For the past 13 years, stocks have soared on the back of an incredible bull market, and an entire generation of founders has grown up in a VC culture that has supported raising increasingly large rounds at ballooning valuations every two years or so. 

As a member of that generation, I’ll be the first to admit we had it good. 

Fundraising on similarly generous terms between now and 2024 looks unlikely. VCs are going to be scrutinizing fundamentals far more thoroughly than before, and revenue, not user growth, is going to be the new priority.

The bull run is over, and founders need to course-correct for this new environment. That means making difficult choices, no matter their startups’ level of funding, maturity, or growth rate. 

At Pitch, we’ve laid out our plans for adapting to the current tech downturn. Here are the questions we’ve asked ourselves to chart our course:

1. Do we really need to keep hiring? 

Startups like to use team growth to show momentum: More people working on more things means more results. But there’s a serious cost to hiring, and it’s not just financial in nature. Interviewing and onboarding both take significant time and focus away from your team’s most urgent challenges.

My team went from 25 to 200 people in just four years. We were planning to make another ~100 hires by the end of 2023, but instead, we’re capping our size at 200, and we’ll only be backfilling essential roles through next year. 

Now, without the burden of hiring, we’ve got more time to focus on what’s essential: product and sales.

2. Are we as cost-efficient as possible?

If you're a founder, taking steps to extend your runway should be at the top of your to-do list right now. That means looking for ways to lower your operational costs, and tasking your department leads with eliminating non-growth-related line items from their budgets. This takes discipline and a rigorous commitment to your strategy, but it’s also an opportunity for your team to develop resilience and learn to accomplish more with less. 

Once you’ve pared down the extraneous costs, you can focus on execution, invest strategically, and give yourself the best shot at avoiding layoffs.

3. Is our organisation designed for maximum productivity?

As my teammate (and Pitch COO) Åsa discussed at the Tech.eu Summit recently, effective organisational design means orienting your team around your strategy — not the other way around.

In moments like these, it’s especially important that your structure reflects your growth plan.
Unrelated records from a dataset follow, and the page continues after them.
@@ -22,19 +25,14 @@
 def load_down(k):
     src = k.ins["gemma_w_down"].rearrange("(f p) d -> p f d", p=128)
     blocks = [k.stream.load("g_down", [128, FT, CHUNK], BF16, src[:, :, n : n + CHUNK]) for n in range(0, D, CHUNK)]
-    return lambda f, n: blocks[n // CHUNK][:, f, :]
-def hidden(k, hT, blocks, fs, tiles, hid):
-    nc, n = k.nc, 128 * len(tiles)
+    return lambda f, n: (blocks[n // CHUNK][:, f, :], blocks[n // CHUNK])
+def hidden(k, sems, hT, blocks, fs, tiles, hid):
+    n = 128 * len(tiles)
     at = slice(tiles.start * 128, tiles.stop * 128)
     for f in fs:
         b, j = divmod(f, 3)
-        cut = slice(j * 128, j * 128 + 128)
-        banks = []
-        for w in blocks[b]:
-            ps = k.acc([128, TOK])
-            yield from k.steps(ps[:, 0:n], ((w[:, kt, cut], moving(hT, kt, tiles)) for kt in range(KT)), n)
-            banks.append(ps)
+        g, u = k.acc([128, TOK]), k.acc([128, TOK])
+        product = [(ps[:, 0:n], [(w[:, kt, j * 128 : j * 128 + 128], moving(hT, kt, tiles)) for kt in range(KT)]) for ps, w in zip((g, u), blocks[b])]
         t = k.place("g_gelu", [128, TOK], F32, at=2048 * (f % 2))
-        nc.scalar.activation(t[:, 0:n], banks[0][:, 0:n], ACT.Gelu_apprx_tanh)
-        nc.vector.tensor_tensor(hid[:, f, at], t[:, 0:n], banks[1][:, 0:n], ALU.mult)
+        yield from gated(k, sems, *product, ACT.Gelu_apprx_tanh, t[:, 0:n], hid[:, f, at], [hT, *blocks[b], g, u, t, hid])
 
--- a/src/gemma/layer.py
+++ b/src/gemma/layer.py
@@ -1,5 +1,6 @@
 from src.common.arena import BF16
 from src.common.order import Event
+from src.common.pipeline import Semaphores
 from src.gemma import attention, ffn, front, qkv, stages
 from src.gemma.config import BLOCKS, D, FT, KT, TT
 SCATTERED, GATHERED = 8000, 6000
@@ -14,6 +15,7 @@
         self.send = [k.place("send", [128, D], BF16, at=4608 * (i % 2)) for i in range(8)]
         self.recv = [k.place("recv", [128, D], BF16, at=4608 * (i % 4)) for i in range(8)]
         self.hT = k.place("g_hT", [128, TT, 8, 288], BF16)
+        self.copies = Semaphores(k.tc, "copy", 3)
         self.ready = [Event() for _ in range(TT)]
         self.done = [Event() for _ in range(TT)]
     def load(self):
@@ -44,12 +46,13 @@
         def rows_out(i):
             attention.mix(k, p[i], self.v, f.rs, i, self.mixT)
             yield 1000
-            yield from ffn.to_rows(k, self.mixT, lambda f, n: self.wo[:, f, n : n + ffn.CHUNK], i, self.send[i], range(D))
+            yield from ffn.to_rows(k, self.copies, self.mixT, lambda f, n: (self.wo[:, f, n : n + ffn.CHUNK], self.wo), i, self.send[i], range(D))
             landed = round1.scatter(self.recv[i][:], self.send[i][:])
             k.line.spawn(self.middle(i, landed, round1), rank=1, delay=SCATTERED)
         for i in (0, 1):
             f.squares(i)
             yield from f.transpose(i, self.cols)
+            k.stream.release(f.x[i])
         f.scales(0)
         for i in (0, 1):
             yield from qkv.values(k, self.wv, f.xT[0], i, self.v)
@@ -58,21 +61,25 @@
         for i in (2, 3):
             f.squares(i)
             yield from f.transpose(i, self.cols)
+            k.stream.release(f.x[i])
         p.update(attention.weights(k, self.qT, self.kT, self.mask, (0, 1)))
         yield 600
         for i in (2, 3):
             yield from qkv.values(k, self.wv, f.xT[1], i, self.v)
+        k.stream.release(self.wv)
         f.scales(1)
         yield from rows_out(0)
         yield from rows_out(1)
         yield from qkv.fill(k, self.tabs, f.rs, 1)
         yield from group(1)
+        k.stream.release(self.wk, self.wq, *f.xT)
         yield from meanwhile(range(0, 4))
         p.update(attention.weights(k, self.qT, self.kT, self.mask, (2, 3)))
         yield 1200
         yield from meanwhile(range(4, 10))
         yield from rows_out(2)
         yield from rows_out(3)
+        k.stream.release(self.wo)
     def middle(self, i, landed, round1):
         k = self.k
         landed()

At Pitch, that means setting up every last inch of our organisation for product-led growth and product excellence.

There’s a benefit to doing this that extends beyond productivity. When teams are set up to contribute to the company’s strategy, they’re happier. Not only will you unlock the potential of your best performers; you’ll keep them around. 

4. Are we keeping it real with our teams?

This is a scary time. It’s been tough to wake up to headlines about layoffs at tech firms, and to see brilliant founders in our industry fighting to survive. 

Employees across the industry are naturally nervous for their jobs, so being open with your teams at this time is critical. That’s why we've shared our financing approach with every employee, and will continue to provide a long-term strategy and outlook to everyone.  

This is a make-or-break moment for culture, so it is vital to give everyone confidence and clarity in our direction — and stay close to our team to preserve their trust.

5. Have we kept our options open for whatever the future holds?

I remain incredibly bullish on the future of tech, but it isn't likely that the market will recover any time soon. I think we’re in for a tough stretch for at least 12 to 24 months.

When the market does rally and recover, it’s going to happen quickly, and it’s how you react that counts. So we’re setting none of these above measures in stone, and we’re staying open-minded and ready to hit the gas pedal again.

Keeping our options open for the future remains my top priority. And if you’re a founder like me, it should be yours, too.